In each article, the objective is to build an environment that demonstrate a feature of the MP-BGP EVPN VXLAN, using as minimum configuration and equipment as possible.

One of the most common use cases is to support L2 overlay across a L3 network. To begin understanding MP-BGP EVPN VXLAN, we can start to develop a simple lab environment to demonstrate this basic capability.

In the above diagram, we have a small lab setup of 3x Catalyst 9300 switches, with one serving as spine and the others serving as the leaf(s) or VTEP(s).

Taking the First Baby Steps

Before we can start to configure the overlay network in MP-BGP EVPN VXLAN, we need to start by building the L3 underlay network. Based on the diagram above, the setup can be as simple as a point-to-point link between each leaf and spine. Although hardware and link redundancy are highly recommended in production environment, the solution fundamentally does not depend on high availability (HA) to function, hence we will omit them from the lab environment.

Underlay Unicast Routing

Apart from the point-to-point links between the leaf and the spine, I have also included loopback 0s on all switches.
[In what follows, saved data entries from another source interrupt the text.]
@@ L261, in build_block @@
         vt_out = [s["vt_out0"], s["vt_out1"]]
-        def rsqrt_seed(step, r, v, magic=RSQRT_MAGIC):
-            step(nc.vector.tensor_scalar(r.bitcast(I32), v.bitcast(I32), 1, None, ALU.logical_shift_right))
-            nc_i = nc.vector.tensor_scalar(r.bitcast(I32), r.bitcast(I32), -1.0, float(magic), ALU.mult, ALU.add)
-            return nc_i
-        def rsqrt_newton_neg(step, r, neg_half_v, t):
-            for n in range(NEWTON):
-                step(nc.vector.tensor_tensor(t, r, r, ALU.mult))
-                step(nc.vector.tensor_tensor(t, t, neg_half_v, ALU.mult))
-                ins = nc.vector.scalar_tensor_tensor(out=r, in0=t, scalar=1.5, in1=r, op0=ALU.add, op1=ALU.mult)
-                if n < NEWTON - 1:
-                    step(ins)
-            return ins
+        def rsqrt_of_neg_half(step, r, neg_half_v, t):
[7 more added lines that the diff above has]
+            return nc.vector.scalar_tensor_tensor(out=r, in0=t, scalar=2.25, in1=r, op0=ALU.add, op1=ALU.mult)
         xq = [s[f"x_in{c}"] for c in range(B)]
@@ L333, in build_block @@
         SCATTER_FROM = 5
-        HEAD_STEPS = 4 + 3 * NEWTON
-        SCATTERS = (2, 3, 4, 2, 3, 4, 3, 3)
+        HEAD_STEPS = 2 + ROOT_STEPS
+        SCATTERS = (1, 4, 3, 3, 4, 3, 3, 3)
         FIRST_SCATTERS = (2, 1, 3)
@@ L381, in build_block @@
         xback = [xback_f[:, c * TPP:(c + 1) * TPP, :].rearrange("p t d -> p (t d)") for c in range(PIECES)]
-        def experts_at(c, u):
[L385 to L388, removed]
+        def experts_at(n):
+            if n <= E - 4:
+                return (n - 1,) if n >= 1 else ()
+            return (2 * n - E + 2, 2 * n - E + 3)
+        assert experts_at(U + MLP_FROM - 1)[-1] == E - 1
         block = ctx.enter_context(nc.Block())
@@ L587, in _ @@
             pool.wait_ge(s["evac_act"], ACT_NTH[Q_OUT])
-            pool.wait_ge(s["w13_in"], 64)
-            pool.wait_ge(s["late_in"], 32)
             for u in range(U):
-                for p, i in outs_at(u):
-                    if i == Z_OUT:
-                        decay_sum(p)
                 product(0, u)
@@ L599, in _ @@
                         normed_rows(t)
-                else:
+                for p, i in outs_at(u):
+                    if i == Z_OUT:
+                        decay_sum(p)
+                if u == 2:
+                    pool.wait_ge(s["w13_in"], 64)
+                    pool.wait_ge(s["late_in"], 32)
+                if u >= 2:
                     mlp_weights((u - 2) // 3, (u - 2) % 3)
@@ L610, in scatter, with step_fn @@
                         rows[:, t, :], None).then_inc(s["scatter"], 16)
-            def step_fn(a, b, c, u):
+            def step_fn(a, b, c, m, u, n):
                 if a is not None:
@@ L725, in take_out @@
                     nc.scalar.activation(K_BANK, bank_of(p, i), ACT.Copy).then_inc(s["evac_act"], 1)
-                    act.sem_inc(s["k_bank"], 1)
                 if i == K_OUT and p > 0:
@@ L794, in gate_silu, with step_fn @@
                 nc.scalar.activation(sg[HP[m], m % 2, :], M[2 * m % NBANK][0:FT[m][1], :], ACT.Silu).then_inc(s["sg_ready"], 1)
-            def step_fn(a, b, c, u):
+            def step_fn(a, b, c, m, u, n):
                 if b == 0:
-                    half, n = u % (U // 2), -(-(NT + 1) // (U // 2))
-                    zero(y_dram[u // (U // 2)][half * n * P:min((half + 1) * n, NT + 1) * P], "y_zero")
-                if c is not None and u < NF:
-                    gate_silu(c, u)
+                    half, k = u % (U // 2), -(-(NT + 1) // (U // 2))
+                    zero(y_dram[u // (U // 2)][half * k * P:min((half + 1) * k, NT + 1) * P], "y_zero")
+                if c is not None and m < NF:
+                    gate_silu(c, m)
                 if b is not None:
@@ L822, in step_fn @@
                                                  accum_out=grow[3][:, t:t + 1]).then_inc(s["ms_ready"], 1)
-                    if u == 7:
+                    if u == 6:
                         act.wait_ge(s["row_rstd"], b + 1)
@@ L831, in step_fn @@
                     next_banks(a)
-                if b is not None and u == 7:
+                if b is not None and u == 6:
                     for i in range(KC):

These loopback 0s are essential for the subsequent sections where we configure Network Virtualization Edge (NVE) for VXLAN and source interfaces for iBGP.

To be specific, the same Loopback 0 on the leafs is used for both VXLAN and iBGP but the Loopback 0 on the spine is used for iBGP only (for now).

On the spine, there is also another Loopback 1 which will serve as the rendezvous point (RP) for the underlay multicast which we will discuss later.

All these point-to-points and Loopbacks must be advertised into the underlay routing protocol (E.G OSPF) so that they will be reachable by all participating switches.

Point to point interfaces will be configured with /30 subnet to conserve IP ranges. Loopbacks will be configured with /32 IP addresses.

The OSPF configuration can be applied at the interface level or applied using the network command globally. So long as the IP addresses at the point-to-point links and loopback are advertised into the underlay OSPF, either way goes.

With OSPF configured and interfaces advertised, we should be able to observe that routes to loopbacks from other devices are received on the local switches. For example, to reach the loopback 0 (192.168.200.3/32) on leaf-2, the next hop for leaf-1 is the directly connected interface (192.168.100.1/30) on the spine.

To confirm that the underlay has full reachability, we can perform ICMP reachability tests between the loopbacks. For additional tests, we can check if the Loopback 0 and 1 on the spine are reachable from the leaf(s).

Underlay Multicast

MP-BGP EVPN VXLAN handles Broadcast, Unknown Unicast and Multicast (BUM) traffic by intercepting them at the local VTEP and transmitting them to other VTEP(s) using multicast on the underlay. Alternatively, without using multicast on the underlay, there is an alternate option to use ingress replication. However, to simulate a scalable environment, we should choose to setup multicast on the underlay instead.

To explain briefly, one or more VXLAN identifier (VNI) will be mapped to an underlay multicast destination group. BUM traffic sent towards any VNI will be intercepted by the local VTEP and sent out as multicast on the underlay to the associated multicast destination group. VTEPs will participate in the associated multicast destination group based on its configured VNIs. BUM traffic for a specific VNI sent by one VTEP to the multicast destination group will be received by all other VTEPs that have been configured with the same specific VNI.

In the underlay multicast configuration, Protocol Independent Multicast (PIM) sparse mode will be used, hence we will need to allocate a Rendezvous Point (RP). Based on best practices, the RP is typically placed on the spine switch.

We have enabled PIM sparse-mode on the underlay L3 interfaces, including the NVE loopbacks (E.G loopback 0). All the switches, including the spine will point the RP towards the spine.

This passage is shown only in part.